Matériau utilisé : fil de pêche et cristaux de verre. Dimension : 12 x 5 pieds
La tension des fils...
Le silence la nuit venue...

Le décloisonnement des disciplines, la multiciplicité des points de vue, l’enrichissement de la pensée scientifique et créatrice dans une complicité d’étude, tous les champs disciplinaires participent à la relecture de ce que nous sommes en tant qu’organisme vivant, en tant que petites unités animant un tout.

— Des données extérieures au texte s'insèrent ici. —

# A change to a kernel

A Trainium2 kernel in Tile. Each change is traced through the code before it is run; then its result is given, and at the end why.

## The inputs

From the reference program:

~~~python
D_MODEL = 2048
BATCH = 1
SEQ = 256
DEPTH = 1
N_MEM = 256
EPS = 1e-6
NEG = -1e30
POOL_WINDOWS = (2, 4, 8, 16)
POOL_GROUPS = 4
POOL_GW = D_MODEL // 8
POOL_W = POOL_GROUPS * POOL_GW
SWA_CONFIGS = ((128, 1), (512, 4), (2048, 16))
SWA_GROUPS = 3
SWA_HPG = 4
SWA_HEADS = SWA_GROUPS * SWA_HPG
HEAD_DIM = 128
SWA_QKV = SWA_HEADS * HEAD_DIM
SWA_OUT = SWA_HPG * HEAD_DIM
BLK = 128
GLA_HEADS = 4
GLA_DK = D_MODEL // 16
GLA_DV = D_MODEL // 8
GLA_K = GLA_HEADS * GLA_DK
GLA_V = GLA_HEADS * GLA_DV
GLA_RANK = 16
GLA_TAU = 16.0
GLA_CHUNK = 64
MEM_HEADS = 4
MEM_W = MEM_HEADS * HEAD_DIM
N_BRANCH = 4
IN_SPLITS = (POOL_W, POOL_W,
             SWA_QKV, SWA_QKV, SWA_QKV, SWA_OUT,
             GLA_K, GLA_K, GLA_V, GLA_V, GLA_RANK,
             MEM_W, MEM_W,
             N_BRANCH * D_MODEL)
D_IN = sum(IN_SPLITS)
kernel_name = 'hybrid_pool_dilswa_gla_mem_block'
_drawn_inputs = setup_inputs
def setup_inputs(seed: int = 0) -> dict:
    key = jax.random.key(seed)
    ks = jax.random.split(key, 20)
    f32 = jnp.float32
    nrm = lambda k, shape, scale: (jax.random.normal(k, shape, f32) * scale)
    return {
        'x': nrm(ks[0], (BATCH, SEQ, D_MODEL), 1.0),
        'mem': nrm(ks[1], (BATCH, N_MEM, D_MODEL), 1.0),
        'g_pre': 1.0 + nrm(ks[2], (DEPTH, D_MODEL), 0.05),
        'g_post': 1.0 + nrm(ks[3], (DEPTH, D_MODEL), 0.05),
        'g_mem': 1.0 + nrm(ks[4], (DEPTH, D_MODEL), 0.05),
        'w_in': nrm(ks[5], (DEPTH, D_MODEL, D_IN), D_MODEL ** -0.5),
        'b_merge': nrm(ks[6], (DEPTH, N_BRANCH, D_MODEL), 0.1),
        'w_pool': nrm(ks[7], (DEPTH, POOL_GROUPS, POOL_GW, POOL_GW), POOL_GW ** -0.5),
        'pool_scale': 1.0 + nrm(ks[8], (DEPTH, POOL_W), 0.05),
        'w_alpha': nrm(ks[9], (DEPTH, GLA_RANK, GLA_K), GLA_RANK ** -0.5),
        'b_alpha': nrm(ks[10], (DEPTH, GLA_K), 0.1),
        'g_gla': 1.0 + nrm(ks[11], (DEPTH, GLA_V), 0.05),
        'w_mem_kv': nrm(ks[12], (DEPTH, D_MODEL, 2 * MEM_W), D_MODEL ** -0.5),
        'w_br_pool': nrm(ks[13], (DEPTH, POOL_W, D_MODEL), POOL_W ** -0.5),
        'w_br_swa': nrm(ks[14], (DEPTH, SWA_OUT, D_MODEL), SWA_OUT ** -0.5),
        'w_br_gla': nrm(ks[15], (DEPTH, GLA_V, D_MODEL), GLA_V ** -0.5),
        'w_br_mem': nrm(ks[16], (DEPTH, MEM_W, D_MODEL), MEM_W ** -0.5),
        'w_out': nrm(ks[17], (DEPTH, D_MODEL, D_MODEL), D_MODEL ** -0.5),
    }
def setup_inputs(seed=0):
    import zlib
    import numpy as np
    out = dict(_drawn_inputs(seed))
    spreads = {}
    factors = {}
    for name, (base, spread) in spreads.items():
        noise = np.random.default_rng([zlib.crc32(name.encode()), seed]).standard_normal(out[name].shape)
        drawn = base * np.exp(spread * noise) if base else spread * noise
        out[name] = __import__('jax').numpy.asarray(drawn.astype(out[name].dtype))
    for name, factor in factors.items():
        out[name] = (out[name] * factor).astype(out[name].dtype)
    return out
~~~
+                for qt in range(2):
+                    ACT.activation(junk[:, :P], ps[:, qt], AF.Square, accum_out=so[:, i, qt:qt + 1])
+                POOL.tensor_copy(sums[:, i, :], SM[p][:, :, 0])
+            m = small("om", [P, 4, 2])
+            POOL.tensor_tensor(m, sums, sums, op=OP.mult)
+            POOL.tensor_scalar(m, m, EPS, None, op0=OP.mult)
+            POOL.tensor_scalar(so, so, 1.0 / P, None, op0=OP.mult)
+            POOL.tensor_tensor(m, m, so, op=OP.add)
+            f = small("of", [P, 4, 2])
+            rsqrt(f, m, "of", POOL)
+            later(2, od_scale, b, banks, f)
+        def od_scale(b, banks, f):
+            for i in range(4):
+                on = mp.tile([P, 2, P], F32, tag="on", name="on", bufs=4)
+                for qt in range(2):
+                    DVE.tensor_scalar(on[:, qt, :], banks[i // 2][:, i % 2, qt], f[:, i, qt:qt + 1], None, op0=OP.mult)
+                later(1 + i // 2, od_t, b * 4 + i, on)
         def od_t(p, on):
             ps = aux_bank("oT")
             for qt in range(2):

Texte sur le processus créatif en regard avec la thématique du voyage :

L’invitation à participer au Symposium et surtout à développer autour de la thématique du voyage a été un véritable incubateur d’idées de création. Le thème du voyage s’est métamorphosé en un étrange périple au cœur du processus créatif. Aux multiples tentatives de cerner une idée plutôt qu’une autre, aux multiples chemins que j’ai empruntés et à ces dérivations, il m’a semblé que pénétrer la forêt (ou l’esprit de la forêt), en gardant en tête le voyage, donnait un point de vue particulier à cette aventure.
Afin de traduire cette démarche créatrice, j’emprunte ce magnifique titre d’un livre du philosophe allemand Martin Heidegger ‘’Les chemins qui ne mènent nulle part’’. “Dans la forêt, il y a des chemins qui, le plus souvent, se perdent soudain, recouverts d’herbes, dans le non-frayé. On les appelle Holzwege.” Certains sentiers traversent la forêt, d’autres en contournent l’obstacle, quelques-uns la pénètrent pour s’y perdre. Ceux-là sont sans issue : ils ne mènent pas, ils reviennent. Ouverts par le retrait des arbres abattus, ils n’ont frayé la voie que du cheminement.
Comme un magnifique labyrinthe, combien de chemins empruntés ont laissé libres la voie à d’autres pensées à revoir, à réfléchir de nouveau. Ces pistes sont à l’image de la voyageuse que je suis.
Chaque pas me donne un tout autre point de vue. Le rapport que j’établis constamment entre l’homme et la nature est le fil d’Ariane de cette histoire tissée, fuselée et qui semble composer une immense toile, et pourquoi pas une immense toile d’araignée ! La toile d’araignée est l’image de cette marche labyrinthique, de cette recherche du sentier qui me mène vers un lieu de création. Le labyrinthe, écrit W. Benjamin, est la patrie de celui qui hésite. Tout artiste doit trouver son “Holzweg”. Les “Holzwege” désignent les chemins (“Wege”) qui s’enfoncent en forêt (“Holz”), afin que l’on puisse en ramener le bois coupé (“Holz”). Ces chemins qui ne mènent nulle part sont aussi, métaphoriquement, des chemins peu sûrs, exposés à tous les périls, à tous les risques de l’errance et de l’erreur : selon Wolfgang Brokmeier, le traducteur d’Heidegger, ils sillonnent “la forêt, le Holz, la Hylé, la sylve de l’être, c’est-à-dire de la vérité en son retrait toujours renouvelé”. Citation de Fabrice Trepoz. L’artiste rebelle. Lyon.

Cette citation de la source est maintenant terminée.